### Aim of the exercise
Look through the records below for the line with "- The way to". Return that line and each one after it up to and including the line with "- The steps", exactly.

### Provided material
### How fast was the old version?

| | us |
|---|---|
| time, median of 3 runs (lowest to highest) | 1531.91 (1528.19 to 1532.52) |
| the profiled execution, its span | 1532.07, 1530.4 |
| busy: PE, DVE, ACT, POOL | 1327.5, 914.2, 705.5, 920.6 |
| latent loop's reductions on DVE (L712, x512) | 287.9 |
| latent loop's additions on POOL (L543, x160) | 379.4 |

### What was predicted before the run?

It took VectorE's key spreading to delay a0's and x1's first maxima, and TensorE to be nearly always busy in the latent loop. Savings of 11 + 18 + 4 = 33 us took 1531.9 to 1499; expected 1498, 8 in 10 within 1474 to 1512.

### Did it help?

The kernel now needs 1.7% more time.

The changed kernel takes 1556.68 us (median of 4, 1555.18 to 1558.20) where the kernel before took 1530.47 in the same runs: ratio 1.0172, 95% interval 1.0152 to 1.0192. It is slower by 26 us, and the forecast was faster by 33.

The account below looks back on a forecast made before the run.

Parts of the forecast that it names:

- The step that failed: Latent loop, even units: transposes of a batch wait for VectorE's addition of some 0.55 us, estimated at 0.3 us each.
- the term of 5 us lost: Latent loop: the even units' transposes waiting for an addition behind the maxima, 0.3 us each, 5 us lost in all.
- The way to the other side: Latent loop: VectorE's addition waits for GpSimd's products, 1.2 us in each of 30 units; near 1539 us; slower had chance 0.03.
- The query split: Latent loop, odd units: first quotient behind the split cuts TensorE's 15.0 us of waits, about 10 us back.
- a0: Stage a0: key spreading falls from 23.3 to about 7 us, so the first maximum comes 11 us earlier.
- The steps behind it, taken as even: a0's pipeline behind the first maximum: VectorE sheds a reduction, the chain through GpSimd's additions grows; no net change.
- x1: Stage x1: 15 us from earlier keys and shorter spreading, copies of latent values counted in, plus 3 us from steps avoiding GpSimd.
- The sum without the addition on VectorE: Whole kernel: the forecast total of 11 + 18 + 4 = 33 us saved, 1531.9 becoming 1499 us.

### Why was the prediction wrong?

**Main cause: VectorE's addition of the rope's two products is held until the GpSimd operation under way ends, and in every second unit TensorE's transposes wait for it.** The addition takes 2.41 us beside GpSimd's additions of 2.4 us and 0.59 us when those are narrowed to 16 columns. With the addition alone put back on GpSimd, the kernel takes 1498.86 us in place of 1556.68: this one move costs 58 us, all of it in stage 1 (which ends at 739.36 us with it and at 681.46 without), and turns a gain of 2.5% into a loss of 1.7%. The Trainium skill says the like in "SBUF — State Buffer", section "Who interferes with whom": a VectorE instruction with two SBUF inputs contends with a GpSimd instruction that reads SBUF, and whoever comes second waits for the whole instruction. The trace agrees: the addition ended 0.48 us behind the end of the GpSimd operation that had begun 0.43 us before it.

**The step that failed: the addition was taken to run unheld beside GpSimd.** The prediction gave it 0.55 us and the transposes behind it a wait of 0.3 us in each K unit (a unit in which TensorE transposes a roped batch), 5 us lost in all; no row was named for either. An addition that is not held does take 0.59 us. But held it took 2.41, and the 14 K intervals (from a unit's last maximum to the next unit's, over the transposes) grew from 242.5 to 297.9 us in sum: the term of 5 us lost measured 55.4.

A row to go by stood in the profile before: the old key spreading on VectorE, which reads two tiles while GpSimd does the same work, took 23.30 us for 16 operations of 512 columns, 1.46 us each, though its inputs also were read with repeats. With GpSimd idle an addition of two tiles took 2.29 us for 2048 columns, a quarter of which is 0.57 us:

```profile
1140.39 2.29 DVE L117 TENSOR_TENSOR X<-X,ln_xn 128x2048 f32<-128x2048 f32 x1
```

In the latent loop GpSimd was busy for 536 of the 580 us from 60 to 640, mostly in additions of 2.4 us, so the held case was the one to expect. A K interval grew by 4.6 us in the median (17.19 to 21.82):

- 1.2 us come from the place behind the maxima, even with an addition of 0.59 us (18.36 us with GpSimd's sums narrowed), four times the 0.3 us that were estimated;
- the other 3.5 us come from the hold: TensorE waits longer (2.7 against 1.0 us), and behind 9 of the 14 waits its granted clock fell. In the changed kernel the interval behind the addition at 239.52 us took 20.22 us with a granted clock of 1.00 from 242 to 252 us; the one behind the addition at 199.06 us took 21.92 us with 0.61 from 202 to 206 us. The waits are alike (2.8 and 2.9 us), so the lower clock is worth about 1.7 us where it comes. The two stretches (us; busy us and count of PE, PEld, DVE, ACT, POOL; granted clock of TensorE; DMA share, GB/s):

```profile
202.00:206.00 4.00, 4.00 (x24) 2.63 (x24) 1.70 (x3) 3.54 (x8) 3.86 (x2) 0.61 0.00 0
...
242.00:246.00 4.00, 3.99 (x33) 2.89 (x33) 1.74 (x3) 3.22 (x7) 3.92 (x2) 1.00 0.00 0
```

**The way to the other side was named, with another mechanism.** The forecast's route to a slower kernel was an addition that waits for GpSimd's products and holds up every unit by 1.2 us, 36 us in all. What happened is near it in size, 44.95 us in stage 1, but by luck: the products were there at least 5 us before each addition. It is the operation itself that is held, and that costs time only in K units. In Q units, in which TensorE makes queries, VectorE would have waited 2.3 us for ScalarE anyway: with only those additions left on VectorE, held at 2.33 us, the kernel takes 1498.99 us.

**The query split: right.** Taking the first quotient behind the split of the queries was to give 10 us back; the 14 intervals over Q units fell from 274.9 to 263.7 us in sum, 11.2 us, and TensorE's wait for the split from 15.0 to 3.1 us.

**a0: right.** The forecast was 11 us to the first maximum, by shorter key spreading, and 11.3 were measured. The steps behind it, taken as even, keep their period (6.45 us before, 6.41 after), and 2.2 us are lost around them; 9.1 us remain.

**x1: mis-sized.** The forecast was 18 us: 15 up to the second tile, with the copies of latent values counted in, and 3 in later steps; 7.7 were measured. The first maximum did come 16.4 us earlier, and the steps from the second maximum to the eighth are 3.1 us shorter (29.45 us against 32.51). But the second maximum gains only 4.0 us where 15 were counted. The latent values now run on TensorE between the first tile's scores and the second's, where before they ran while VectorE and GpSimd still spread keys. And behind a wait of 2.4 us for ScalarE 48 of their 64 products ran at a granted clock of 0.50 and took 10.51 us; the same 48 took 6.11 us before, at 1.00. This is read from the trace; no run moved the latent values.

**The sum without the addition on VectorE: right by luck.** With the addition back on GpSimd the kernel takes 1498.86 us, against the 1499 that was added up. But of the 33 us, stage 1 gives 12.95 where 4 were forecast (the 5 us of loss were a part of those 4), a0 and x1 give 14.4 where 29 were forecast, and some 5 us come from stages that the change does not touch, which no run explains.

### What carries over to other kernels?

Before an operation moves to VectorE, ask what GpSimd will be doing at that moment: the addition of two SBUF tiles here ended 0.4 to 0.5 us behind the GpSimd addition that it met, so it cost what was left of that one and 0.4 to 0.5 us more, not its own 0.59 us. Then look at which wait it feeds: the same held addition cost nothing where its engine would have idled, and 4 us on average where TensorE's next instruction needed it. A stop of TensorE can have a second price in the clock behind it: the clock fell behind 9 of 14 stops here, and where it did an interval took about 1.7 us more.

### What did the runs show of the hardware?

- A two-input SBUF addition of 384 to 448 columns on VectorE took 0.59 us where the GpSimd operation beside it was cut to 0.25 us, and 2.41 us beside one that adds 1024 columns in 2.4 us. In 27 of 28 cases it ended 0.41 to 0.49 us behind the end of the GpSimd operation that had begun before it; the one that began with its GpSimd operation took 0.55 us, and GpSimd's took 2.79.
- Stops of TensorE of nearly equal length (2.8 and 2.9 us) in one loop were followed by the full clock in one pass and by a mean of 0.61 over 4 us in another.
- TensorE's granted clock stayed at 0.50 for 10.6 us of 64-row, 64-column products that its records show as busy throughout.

### Response area
- The way to the other side: Latent loop: VectorE's addition waits for GpSimd's products, 1.2 us in each of 30 units; near 1539 us; slower had chance 0.03.
- The query split: Latent loop, odd units: first quotient behind the split cuts TensorE's 15.0 us of waits, about 10 us back.
- a0: Stage a0: key spreading falls from 23.3 to about 7 us, so the first maximum comes 11 us earlier.
- The steps behind it, taken as even: a0's pipeline behind the first maximum: VectorE sheds a reduction, the chain through GpSimd's additions grows; no net change.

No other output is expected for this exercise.